Your animal may have a sudden onset of problems or they may have been having problems long term or on and off. Most commonly head shaking and rubbing/scratching at or near the ear are seen. There may be a discharge from the ear and your animal may appear in pain when his/her ear/head are touched.

Your vet will thoroughly examine your pets’ ears to try and determine the underlying problem. In simple cases this may involve examination with an otoscope during the consultation. In more complicated or chronic cases sedation or general anaesthetic may be required to examine and/or clean the ear more thoroughly and/or more extensive testing may be required.

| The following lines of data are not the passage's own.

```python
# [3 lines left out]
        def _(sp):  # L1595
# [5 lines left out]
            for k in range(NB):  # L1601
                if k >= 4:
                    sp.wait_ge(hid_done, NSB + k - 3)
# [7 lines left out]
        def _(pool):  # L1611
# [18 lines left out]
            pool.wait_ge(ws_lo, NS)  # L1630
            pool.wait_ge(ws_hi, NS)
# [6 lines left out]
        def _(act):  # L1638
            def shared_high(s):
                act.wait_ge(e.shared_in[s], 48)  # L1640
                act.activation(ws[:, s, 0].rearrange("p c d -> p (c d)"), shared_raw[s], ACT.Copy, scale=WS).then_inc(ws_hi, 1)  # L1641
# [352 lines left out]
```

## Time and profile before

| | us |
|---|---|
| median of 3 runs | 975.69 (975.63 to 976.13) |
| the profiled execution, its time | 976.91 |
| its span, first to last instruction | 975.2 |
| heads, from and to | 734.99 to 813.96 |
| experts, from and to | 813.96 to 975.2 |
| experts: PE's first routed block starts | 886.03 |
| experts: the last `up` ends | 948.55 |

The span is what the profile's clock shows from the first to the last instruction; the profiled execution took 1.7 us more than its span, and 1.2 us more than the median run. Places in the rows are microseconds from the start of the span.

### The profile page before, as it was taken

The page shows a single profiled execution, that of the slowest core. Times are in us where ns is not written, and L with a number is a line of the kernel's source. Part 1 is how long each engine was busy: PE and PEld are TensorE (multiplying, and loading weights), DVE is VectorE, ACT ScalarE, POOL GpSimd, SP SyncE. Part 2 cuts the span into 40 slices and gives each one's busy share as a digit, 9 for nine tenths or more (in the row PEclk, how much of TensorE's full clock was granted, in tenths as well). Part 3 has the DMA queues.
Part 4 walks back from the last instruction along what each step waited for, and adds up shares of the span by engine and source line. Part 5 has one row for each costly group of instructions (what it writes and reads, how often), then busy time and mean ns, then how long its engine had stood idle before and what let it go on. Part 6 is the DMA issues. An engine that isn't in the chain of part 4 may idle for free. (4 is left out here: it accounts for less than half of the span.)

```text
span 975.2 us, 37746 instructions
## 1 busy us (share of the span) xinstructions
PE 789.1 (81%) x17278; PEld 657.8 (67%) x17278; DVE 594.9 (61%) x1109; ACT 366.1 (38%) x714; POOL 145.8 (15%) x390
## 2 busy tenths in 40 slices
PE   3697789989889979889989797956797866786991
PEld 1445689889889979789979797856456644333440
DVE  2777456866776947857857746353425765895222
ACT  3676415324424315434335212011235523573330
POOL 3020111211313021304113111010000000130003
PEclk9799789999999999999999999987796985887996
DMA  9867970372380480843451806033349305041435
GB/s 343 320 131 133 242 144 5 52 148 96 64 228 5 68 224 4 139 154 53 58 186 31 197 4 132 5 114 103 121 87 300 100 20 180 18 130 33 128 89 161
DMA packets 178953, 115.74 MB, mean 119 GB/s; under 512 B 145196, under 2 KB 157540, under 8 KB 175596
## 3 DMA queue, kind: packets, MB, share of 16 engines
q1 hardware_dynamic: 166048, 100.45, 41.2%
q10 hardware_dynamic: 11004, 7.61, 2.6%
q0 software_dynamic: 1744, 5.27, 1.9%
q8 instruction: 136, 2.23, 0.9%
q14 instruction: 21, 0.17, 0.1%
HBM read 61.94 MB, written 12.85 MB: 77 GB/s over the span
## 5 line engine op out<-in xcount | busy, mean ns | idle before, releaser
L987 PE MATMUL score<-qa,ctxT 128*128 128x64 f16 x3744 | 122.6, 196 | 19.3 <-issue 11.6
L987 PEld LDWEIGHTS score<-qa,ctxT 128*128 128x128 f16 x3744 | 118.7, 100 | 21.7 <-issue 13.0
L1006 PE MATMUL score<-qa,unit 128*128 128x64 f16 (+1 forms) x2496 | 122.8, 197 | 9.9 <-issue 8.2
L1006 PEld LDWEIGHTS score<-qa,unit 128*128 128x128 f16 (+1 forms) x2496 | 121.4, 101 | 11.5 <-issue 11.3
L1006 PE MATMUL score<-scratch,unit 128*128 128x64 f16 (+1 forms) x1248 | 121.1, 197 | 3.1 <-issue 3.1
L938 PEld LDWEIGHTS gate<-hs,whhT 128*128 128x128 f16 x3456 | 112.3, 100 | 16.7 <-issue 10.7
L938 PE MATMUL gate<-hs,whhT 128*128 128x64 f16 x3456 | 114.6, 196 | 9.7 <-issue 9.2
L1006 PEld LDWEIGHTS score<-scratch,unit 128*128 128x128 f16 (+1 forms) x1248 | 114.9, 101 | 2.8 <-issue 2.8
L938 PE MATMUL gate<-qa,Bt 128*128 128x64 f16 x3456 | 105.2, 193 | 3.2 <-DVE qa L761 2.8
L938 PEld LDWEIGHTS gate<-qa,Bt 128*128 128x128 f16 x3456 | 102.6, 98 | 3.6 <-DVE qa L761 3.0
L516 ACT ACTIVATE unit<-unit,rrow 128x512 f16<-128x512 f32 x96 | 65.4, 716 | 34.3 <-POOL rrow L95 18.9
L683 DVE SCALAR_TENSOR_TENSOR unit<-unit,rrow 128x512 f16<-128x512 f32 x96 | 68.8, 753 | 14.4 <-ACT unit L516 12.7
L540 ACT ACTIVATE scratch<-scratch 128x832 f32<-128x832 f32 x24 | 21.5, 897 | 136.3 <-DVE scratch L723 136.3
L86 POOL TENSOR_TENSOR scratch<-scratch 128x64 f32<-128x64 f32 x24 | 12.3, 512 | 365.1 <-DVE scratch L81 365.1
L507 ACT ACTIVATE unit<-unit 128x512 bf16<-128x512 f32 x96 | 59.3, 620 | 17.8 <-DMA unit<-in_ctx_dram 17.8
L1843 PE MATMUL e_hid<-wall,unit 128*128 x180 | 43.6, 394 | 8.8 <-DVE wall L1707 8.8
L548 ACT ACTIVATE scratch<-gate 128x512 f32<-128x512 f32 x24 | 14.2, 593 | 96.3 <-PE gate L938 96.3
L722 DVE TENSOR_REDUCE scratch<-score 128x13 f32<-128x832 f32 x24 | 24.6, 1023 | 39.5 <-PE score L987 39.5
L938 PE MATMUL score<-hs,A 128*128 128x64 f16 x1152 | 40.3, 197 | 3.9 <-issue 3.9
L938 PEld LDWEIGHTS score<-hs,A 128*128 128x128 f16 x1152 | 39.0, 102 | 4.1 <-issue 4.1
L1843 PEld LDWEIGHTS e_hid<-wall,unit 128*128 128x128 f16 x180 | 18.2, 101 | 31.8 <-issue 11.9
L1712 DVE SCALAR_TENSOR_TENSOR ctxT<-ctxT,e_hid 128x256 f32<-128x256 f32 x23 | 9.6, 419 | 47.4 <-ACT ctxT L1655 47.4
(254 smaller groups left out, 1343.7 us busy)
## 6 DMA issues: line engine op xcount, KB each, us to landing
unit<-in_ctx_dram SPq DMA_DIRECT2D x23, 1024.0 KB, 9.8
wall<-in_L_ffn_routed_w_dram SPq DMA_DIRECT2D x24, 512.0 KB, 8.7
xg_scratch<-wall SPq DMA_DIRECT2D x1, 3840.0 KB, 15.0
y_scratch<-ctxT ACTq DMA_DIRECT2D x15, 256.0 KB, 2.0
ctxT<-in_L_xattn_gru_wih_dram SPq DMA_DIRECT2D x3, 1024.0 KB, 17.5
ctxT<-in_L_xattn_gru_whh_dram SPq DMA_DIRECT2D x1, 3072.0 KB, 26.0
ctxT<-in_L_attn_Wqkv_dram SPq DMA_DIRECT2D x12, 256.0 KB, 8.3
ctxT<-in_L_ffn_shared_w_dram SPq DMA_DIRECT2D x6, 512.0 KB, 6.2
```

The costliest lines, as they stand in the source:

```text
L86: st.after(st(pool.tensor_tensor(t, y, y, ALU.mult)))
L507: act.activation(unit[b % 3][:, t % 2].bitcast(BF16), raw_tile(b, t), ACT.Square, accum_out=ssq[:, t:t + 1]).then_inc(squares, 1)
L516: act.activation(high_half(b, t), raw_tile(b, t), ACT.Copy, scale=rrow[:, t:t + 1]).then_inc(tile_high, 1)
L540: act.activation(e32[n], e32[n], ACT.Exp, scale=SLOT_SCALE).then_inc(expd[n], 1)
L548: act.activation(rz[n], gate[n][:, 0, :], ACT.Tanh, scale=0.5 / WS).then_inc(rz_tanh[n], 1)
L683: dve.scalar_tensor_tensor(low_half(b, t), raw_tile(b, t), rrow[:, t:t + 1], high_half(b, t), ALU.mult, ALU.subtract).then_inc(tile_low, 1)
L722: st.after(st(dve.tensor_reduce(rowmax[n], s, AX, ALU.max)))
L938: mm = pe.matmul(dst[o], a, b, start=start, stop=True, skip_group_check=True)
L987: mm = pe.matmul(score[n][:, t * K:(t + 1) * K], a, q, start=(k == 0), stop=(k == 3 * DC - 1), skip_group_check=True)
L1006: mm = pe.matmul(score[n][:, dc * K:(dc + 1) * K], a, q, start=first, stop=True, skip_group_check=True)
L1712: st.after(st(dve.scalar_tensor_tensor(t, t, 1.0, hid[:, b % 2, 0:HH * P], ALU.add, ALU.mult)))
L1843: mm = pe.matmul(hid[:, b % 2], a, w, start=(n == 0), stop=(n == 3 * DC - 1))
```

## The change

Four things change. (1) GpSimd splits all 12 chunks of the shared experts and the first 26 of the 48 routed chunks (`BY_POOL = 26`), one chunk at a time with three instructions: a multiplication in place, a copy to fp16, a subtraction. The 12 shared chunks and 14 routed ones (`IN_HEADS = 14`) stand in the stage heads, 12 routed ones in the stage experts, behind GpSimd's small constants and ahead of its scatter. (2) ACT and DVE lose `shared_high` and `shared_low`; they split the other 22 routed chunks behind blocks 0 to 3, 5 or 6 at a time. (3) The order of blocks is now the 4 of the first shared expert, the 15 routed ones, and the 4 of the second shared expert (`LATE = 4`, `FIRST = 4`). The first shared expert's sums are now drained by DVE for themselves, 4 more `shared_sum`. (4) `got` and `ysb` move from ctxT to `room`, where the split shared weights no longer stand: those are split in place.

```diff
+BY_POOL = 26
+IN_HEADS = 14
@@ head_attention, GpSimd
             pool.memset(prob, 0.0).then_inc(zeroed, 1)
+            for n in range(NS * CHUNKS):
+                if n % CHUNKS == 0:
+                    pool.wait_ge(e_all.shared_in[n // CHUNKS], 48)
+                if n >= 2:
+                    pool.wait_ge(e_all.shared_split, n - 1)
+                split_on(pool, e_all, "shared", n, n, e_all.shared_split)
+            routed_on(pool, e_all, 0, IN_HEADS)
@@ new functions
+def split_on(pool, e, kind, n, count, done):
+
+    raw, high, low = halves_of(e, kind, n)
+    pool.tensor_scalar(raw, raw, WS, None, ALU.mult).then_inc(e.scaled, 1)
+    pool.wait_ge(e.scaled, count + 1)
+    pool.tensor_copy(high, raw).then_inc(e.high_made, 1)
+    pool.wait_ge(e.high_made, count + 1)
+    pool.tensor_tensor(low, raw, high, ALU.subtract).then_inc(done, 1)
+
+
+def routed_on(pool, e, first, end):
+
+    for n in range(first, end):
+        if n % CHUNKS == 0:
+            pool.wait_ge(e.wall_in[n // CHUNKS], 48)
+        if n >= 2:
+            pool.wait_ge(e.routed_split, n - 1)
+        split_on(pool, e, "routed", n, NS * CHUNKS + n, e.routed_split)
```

Treatment of ototis externa involves cleaning and drying the ear and using medications if appropriate. Your vet may prescribe a combination of topical and/or oral medications. In most cases it is important to thoroughly clean the ear to remove any debris. This also keeps the canal dry and, if required, allows other topical medication to reach the infection if required.

Your vet will supply you with all the required medications. To clean the ears fill the ear canal with solution and rub/massage the entire length of the ear canal. A cloth/swabs or such can then be used to wipe out the fluid and any debris. A finger covered with a swab/cloth can be used to clean deeper into the ear canal but never use cotton buds in animals' ears. If you are using a cleaner prior to other medication allow at least 30 minutes after cleaning to allow the canal to dry properly before putting anything else in the ear.

If using topical medications, follow the instructions given to you, place the appropriate amount of drops/cream in to the ear and massage these in well to allow full penetration of the medication. Your vet will advise you on the frequency and length of time each medication needs to be used.

Re-checks if requested are very important. If the problem is not cleared up fully, chronic problems can develop and as mentioned previously can result in permanent damage to your animals’ ear.